The activities of the Rockefeller Sanitary Commission were devoted to promoting a public health campaign. At the turn of the century public health organizations were weak or nonexistent in many southern areas and work time lost to illnesses like malaria and hookworm was a major factor limiting the productivity of the work force in both fields and mill towns (14). In the rural areas the most important early part of the health work was the Commission's anti-hookworm efforts. An anemia-producing, debilitating disease, hookworm was widespread throughout the South, especially in rural areas where, unlike malaria, which is carried by mosquitoes, its parasite was picked up by the bare feet of children and farm workers. The launching of an antihookworm campaign in 1909 by the Commission was based on evidence from the plantations of Puerto Rico that hookworm was directly responsible for low productivity and that a new cheap method of treatment could give rapid results and a high rate of return on the initial investment.

The anti-hookworm campaign was linked to the educational campaigns as much of its propaganda activity was aimed at the schools. The campaign was also carried on in close cooperation with local governments. The goal was for private business initiative and finance to lead to governmental funding and takeover of the program (15, p. 88). Because the program was initiated, designed, and set up by the Commission, and because future staff would be trained in the schools of public health being financed by the foundations, this effort represented a private determination of the priorities and direction of these new, ostensibly public programs. The shift from private to government financing also represented a socialization of the private costs of production and a strengthening of the interventionist role of southern government on the side of modernizing private business interests.

Another important aspect of the Commission's health work was its direct appeal for the cooperation of farm organizations --the very institutions through which much agrarian unrest was expressed. For the Rockefellers and other businessmen to gain leadership in a cause which not only helped business by increasing productivity but helped farmers by improving health was seen by the capitalist sponsors of the campaign as a significant step in breaking down the farmer antipathy toward big business which had sparked the Populist Revolt.

The hookworm campaign was followed by an anti-malaria effort in the South during and after World War 1. This effort was carried out through the complementary programs of a strengthened U.S. Public Health Service and the Rockefeller Foundation. The anti-malaria effort was aimed at maintaining the productivity of both the personnel on military bases and the civilian work force more generally. Like the hookworm campaign, this program also contributed to reshaping the character of southern state governments (16, 17).

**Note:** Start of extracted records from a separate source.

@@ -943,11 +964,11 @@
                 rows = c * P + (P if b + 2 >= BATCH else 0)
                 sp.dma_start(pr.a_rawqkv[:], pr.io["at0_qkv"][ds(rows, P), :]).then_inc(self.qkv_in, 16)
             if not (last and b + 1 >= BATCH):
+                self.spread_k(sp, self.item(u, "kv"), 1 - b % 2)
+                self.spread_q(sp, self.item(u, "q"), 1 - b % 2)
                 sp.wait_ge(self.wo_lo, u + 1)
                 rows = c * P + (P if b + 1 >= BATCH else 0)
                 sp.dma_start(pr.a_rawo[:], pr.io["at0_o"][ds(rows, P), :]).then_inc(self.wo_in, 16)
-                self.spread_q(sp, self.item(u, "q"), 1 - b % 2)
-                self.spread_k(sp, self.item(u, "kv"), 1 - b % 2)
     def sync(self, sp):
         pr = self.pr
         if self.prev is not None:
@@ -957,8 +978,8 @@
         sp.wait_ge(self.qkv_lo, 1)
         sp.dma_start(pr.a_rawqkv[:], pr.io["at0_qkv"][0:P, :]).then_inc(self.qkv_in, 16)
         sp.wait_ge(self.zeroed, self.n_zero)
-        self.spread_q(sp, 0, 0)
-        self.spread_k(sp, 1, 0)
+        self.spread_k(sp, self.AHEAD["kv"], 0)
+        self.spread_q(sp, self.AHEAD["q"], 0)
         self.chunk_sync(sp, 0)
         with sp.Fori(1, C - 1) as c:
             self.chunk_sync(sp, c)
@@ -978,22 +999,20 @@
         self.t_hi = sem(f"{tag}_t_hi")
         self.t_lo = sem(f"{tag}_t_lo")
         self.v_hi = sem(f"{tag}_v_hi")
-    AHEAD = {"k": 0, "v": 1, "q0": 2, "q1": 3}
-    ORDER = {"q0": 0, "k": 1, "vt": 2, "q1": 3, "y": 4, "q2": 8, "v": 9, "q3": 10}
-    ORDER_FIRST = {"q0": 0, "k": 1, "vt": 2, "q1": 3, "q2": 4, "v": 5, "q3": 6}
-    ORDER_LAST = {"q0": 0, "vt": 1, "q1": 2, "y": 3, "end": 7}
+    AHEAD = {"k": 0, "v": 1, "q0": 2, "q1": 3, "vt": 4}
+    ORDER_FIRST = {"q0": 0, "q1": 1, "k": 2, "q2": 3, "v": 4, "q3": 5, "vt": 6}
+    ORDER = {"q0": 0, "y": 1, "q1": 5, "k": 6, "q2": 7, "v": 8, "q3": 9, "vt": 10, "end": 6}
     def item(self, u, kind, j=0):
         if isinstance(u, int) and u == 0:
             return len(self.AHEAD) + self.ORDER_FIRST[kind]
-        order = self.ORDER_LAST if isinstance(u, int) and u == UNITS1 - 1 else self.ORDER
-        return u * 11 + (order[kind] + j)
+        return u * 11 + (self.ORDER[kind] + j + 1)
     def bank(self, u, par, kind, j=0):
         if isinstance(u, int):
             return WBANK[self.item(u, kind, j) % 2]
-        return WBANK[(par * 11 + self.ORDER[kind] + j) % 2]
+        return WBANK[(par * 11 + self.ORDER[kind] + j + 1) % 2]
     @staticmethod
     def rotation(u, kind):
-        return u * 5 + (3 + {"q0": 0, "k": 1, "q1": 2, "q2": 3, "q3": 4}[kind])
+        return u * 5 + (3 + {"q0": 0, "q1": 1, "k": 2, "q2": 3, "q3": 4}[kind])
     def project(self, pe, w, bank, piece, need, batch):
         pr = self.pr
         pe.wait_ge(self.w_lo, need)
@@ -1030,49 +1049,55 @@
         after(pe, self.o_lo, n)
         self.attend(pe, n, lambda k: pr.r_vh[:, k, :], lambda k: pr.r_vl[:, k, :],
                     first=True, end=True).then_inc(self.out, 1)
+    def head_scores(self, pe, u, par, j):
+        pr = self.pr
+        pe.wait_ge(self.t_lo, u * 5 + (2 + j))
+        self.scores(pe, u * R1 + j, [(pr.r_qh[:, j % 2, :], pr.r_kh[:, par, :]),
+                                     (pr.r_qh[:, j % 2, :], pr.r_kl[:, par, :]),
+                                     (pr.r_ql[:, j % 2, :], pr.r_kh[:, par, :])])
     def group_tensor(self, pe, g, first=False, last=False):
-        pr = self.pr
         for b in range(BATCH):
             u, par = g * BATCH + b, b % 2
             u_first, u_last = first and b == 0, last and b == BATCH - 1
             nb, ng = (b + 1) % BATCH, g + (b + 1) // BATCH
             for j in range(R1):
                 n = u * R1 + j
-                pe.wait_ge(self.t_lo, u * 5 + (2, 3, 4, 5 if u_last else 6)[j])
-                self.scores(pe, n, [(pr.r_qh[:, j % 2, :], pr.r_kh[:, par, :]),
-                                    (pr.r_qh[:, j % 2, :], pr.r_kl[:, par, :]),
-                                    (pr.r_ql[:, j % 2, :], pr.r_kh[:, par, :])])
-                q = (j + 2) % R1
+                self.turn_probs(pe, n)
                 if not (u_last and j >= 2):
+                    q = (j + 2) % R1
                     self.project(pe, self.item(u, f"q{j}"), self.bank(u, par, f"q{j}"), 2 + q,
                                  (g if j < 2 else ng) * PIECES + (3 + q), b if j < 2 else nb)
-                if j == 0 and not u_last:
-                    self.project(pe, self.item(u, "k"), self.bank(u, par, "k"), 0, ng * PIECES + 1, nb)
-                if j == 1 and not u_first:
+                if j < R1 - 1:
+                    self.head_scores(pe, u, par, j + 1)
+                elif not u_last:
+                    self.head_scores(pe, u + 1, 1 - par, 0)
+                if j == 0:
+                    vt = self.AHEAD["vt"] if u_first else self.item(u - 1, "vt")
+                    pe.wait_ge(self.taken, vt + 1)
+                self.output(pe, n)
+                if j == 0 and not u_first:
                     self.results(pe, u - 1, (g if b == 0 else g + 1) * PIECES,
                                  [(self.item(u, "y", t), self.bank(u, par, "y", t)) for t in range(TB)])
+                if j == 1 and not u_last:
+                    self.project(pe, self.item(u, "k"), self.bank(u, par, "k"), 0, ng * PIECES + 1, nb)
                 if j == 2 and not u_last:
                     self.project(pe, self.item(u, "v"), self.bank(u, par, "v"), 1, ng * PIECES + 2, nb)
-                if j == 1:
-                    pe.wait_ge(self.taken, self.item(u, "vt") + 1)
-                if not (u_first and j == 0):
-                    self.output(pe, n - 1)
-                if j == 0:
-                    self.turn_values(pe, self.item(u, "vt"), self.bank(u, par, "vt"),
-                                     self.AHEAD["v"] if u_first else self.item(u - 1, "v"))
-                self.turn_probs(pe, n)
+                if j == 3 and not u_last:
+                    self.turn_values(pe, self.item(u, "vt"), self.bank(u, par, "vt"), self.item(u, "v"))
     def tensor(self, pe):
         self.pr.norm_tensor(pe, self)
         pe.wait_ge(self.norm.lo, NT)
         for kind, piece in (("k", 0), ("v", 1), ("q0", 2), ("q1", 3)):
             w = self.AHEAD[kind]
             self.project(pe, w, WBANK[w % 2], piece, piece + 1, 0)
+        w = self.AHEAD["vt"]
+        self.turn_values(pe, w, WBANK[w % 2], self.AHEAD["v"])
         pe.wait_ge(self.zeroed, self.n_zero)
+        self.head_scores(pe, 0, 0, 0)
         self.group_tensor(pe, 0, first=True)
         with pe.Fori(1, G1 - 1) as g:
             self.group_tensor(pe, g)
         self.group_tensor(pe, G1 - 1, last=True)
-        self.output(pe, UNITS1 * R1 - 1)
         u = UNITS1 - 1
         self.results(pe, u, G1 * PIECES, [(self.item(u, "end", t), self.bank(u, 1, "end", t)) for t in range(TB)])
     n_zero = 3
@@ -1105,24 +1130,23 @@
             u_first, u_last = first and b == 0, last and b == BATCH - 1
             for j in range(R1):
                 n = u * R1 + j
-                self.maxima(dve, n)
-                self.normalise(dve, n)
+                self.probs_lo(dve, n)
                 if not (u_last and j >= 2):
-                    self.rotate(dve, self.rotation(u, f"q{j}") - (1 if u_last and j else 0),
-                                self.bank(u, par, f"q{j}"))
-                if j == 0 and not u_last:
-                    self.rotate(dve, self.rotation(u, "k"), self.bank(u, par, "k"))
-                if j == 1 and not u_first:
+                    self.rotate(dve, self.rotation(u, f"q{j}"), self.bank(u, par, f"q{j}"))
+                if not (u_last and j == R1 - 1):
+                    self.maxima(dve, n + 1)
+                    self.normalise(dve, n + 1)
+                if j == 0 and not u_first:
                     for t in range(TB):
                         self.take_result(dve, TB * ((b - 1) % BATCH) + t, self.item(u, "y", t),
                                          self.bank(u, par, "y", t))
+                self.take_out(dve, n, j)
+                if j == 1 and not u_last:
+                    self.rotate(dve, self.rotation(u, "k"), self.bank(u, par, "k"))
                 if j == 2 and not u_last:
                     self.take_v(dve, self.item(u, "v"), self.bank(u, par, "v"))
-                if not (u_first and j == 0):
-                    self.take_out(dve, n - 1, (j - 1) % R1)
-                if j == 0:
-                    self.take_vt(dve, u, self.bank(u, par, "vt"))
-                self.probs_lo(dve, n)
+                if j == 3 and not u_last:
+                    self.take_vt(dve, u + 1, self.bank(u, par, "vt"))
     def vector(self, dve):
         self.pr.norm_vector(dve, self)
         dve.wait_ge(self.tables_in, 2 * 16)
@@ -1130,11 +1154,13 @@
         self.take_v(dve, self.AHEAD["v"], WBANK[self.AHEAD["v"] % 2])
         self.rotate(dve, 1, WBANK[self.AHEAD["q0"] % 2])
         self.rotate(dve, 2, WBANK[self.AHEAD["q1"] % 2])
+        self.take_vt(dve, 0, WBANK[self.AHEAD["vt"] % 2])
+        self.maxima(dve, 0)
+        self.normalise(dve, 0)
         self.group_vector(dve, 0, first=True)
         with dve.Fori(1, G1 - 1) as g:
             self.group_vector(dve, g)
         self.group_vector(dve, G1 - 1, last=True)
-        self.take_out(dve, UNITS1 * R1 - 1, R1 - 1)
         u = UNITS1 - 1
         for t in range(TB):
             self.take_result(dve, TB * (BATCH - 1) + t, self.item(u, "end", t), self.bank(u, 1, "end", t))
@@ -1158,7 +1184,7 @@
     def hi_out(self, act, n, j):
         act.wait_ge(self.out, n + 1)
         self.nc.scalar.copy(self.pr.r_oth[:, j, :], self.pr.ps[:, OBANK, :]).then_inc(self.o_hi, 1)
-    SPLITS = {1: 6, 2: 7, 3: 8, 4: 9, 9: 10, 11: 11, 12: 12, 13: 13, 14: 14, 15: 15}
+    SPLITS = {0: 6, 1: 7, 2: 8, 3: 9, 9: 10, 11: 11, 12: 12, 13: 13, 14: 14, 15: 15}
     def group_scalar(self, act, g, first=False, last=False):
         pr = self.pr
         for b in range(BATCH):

It is interesting to note that although the campaigns were integral to broader objectives in the South, they were narrow in the way they focused only on battling the particular parasites or vectors of the disease at hand. Even though an analysis of the costs and benefits of alternative approaches to malaria eradication is beyond the scope of this article, it is important to ponder the widely observed phenomenon that the regression of malaria in the United States and Northern Europe began BEFORE there were anti-malaria programs based on knowledge of transmission. Discussions of this fact by malariologists usually suggest that the reasons lay in the general rise in the standard of living and in improved land use which eliminated mosquito breeding places (7). The methods used in the South, as well as later contemporary methods based on powerful insecticides like DDT, were not aimed as such at a general improvement in nutrition, clothing (shoes), or housing (toilets, insulation, screens). But then the aims of the supporters of public health were improved productivity and a better work force at "reasonably low" cost, not a massive redistribution of wealth from Rockefeller and other capitalists to the workers. (The aim of the Rockefeller malaria programs, according to Director Wickliffe Rose, was "the highest degree of malaria control consistent with a reasonably low per capita cost" (cited in reference 7, p. 232).)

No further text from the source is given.